= Beginning of Section =

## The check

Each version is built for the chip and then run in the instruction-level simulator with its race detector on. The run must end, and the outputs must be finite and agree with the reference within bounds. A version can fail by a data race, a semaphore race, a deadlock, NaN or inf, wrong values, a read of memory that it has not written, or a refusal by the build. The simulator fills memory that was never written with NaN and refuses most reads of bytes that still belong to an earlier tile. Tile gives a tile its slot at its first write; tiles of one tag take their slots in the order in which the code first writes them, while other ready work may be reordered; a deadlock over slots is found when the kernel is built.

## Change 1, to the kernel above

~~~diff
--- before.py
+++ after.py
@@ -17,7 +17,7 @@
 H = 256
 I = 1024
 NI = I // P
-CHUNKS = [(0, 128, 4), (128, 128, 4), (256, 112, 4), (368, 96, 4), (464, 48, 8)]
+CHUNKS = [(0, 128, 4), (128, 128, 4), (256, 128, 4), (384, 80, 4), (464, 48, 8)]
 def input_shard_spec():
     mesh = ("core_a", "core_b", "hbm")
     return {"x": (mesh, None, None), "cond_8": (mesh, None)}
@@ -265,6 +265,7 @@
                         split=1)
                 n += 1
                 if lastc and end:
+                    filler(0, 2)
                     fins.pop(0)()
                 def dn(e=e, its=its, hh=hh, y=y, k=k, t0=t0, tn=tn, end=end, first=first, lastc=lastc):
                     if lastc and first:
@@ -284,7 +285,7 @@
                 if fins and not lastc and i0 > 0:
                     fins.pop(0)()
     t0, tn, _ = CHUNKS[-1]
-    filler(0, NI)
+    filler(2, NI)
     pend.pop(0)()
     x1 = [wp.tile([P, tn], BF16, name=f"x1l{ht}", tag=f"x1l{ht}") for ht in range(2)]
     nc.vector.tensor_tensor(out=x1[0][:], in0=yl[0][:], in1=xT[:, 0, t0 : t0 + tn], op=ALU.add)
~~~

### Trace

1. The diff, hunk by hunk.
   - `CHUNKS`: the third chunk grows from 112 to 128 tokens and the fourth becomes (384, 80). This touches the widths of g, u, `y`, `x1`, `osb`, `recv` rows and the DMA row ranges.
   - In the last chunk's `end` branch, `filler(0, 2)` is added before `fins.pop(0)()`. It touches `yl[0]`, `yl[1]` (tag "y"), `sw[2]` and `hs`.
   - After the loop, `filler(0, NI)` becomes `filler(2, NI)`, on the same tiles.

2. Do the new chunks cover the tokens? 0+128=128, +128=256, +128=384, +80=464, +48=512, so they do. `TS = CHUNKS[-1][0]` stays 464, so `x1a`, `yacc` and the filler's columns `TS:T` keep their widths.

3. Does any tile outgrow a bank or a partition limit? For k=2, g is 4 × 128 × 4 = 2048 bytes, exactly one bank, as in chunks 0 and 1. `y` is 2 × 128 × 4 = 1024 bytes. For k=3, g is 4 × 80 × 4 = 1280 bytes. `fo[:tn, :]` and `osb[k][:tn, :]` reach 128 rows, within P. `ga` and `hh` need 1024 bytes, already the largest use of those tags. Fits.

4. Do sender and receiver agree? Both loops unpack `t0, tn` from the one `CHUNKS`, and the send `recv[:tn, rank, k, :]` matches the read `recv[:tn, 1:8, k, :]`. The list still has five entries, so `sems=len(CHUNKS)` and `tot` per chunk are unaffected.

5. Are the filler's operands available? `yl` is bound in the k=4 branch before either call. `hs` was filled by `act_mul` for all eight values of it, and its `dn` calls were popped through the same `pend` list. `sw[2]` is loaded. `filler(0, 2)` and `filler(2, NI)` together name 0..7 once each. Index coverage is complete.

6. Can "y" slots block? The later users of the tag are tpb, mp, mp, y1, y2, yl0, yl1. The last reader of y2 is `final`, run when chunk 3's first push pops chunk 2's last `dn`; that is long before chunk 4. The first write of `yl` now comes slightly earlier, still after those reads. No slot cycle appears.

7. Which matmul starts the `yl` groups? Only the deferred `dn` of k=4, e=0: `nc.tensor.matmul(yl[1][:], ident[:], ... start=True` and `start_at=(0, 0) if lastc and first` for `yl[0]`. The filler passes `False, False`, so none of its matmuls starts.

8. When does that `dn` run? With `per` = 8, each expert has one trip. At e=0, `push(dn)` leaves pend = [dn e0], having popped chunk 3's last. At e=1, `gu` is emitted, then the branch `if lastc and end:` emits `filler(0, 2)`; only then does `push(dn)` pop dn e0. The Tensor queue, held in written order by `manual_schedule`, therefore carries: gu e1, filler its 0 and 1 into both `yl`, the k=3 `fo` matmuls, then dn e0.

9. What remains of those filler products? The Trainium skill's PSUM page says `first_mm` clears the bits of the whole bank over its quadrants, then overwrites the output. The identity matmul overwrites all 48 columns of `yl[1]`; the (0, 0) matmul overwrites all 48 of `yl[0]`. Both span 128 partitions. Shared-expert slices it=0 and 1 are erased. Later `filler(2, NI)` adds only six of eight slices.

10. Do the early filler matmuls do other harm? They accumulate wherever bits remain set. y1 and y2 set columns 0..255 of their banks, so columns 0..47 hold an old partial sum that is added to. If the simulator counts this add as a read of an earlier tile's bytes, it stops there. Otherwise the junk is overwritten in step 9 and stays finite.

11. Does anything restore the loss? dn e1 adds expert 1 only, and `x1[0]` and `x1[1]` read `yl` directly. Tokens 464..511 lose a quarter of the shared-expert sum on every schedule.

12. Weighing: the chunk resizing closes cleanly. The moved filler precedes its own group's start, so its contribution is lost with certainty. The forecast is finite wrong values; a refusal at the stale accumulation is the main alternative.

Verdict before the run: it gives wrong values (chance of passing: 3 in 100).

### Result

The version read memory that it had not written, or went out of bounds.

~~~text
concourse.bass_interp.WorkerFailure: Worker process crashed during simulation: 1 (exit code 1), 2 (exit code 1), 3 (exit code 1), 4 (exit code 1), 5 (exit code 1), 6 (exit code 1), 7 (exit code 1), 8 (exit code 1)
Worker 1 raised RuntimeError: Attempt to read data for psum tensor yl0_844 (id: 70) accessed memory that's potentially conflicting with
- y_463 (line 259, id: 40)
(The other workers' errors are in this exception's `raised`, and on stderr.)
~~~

= End of Section =

[EXERCISE DETAILS] Above are the records; from them, give again exactly the lines from the one containing "5. Are the filler's" through the one containing "8. When does", both included.

[TASK ANSWER]
5. Are the filler's operands available? `yl` is bound in the k=4 branch before either call. `hs` was filled by `act_mul` for all eight values of it, and its `dn` calls were popped through the same `pend` list. `sw[2]` is loaded. `filler(0, 2)` and `filler(2, NI)` together name 0..7 once each. Index coverage is complete.

6. Can "y" slots block? The later users of the tag are tpb, mp, mp, y1, y2, yl0, yl1. The last reader of y2 is `final`, run when chunk 3's first push pops chunk 2's last `dn`; that is long before chunk 4. The first write of `yl` now comes slightly earlier, still after those reads. No slot cycle appears.

7. Which matmul starts the `yl` groups? Only the deferred `dn` of k=4, e=0: `nc.tensor.matmul(yl[1][:], ident[:], ... start=True` and `start_at=(0, 0) if lastc and first` for `yl[0]`. The filler passes `False, False`, so none of its matmuls starts.

8. When does that `dn` run? With `per` = 8, each expert has one trip. At e=0, `push(dn)` leaves pend = [dn e0], having popped chunk 3's last. At e=1, `gu` is emitted, then the branch `if lastc and end:` emits `filler(0, 2)`; only then does `push(dn)` pop dn e0. The Tensor queue, held in written order by `manual_schedule`, therefore carries: gu e1, filler its 0 and 1 into both `yl`, the k=3 `fo` matmuls, then dn e0.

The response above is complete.